Malware analysts find Skidmap's other components much more unusual, however. Through LKMs and other modules, the Trojan can:

  • Let an attacker login to any account through a custom password (without needing the account's default credentials).
  • Include the kernel-modifying rootkit, Netlink, that can fake 'ordinary' traffic statistics for networks, thus, defeating packet sniffers and similar tools.
  • Download and launch files through a fake RM component.

These features extend a hacker's control over infected Linux machines, letting them infect the rest of a network, collect local information or install different threats.

Keeping Your Computer from Skidding Out of Control

While malware analysts don't see any Skidmap attacks on Windows, its Linux support is in-depth reasonably. It includes flexible support for both CentOS and Debian builds of the Linux OS and has environment-appropriate disguises for many of its files. It also can deactivate SELinux, which controls critical security policies and MACs.

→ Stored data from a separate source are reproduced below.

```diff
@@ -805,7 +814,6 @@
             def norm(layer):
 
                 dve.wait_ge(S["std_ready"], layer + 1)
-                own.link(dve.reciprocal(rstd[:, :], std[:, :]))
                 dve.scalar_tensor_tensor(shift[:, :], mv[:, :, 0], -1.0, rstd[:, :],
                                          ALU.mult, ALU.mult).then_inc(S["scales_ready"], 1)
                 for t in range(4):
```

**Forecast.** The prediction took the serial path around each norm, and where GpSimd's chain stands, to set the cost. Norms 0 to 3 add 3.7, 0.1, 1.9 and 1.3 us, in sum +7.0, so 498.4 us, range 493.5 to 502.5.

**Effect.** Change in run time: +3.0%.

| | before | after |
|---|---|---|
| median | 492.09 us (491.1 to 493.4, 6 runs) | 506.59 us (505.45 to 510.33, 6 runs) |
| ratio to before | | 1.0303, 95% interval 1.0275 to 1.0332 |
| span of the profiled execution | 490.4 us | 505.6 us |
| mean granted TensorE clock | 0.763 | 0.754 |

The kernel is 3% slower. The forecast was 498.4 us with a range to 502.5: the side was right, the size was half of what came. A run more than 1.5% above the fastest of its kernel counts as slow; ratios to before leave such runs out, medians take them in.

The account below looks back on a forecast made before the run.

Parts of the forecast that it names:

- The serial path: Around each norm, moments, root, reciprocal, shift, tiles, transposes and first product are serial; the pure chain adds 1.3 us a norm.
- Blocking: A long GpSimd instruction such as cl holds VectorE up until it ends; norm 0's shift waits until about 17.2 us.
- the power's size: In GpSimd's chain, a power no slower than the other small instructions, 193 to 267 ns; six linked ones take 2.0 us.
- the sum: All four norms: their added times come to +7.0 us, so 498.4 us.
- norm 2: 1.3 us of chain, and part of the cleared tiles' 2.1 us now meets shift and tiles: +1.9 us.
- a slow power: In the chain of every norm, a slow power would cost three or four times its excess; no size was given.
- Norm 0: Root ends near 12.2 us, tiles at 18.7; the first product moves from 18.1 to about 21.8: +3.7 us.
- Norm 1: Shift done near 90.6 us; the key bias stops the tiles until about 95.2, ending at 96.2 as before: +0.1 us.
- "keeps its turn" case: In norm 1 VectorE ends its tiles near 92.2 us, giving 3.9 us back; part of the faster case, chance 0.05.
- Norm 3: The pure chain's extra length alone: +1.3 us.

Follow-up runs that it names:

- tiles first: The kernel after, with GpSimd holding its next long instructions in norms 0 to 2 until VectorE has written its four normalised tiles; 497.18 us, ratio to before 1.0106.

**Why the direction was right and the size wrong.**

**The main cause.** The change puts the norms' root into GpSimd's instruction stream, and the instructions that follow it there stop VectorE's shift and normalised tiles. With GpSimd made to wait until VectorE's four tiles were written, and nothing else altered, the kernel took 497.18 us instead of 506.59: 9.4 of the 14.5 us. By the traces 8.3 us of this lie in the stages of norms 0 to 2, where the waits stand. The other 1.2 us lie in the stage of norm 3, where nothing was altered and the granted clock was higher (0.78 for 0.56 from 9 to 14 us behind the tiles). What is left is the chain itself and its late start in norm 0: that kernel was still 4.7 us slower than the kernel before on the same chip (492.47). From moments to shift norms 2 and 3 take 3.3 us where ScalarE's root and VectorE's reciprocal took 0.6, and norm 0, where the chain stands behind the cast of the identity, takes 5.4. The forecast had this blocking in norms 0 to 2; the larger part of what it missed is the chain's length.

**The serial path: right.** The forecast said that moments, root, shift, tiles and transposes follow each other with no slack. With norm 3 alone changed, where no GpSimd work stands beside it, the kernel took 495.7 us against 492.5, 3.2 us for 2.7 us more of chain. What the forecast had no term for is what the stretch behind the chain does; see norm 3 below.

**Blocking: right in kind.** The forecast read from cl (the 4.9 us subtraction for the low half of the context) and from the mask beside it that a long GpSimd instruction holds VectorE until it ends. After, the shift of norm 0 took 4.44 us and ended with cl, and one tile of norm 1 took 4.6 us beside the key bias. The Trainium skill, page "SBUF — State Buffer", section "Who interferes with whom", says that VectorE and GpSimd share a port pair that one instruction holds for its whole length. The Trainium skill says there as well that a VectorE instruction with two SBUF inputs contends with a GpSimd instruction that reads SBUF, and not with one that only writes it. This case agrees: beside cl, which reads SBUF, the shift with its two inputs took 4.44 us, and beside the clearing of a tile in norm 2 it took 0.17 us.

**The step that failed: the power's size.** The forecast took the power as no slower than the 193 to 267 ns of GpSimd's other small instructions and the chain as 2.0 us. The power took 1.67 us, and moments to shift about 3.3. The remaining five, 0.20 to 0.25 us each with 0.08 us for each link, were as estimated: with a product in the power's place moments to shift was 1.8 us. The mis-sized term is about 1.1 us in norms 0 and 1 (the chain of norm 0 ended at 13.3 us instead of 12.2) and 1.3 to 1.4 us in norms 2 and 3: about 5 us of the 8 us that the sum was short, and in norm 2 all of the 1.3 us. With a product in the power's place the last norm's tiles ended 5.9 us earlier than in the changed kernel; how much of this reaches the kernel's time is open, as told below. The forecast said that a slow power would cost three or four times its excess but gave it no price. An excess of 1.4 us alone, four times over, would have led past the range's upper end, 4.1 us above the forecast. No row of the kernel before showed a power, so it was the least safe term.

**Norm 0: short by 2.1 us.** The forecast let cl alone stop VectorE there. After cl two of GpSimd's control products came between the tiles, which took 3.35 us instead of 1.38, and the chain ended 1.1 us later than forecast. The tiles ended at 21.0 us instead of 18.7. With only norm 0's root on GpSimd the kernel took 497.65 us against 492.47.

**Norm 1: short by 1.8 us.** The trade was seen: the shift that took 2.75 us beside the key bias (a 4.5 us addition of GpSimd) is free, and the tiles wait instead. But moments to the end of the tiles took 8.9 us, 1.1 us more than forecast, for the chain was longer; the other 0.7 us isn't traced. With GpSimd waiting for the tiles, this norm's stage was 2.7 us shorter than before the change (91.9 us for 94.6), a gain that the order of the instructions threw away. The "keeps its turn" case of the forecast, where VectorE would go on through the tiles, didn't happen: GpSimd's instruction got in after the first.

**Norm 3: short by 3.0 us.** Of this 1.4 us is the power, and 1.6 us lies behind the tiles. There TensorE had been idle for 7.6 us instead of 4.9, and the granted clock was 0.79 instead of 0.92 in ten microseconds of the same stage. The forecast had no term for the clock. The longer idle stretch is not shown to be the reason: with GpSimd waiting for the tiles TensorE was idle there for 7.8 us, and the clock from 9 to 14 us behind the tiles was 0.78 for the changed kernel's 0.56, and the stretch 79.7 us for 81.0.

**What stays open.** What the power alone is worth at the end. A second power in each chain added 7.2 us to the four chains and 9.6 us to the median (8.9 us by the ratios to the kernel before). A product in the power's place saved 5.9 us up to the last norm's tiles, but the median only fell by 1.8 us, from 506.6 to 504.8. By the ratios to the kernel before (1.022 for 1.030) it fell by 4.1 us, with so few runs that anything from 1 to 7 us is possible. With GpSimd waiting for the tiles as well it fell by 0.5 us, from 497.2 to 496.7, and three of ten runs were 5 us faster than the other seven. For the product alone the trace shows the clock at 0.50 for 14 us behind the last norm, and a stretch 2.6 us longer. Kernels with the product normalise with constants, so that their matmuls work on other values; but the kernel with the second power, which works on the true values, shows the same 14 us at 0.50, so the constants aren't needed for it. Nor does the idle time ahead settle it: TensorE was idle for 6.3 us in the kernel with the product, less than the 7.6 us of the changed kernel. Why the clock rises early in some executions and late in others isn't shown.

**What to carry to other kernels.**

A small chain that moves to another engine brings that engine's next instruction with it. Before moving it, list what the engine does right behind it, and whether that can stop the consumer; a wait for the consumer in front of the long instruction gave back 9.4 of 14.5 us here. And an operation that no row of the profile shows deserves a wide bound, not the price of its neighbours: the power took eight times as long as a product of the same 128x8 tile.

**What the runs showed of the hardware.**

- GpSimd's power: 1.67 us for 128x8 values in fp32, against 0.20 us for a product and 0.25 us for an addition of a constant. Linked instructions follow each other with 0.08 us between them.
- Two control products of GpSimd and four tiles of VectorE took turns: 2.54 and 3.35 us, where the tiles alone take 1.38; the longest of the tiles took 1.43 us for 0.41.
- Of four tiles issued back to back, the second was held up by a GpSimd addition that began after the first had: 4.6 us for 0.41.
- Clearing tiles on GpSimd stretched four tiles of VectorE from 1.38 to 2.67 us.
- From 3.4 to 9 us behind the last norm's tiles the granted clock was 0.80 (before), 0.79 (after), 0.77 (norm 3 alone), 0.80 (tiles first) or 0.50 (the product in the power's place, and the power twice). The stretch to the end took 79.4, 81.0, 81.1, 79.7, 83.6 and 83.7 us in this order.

Without taking into account the other risks of its payload, Skidmap's mining function can cause hardware damage or performance problems, along with hidden, inflated network activity. Non-consensual miner Trojans will avoid displaying pop-ups or other symptoms that might alert from the victims. Linux users should depend on their preexisting anti-malware applications for detecting Skidmap or deleting Skidmap infections, and change their network passwords afterward.

Rootkits aren't as common as they used to be, so the usage of this technique among an otherwise-normal Trojan is notable. That Skidmap is using this persistence method for Linux is just the cherry on top, reminding everyone that no OS is safe from financial depredation.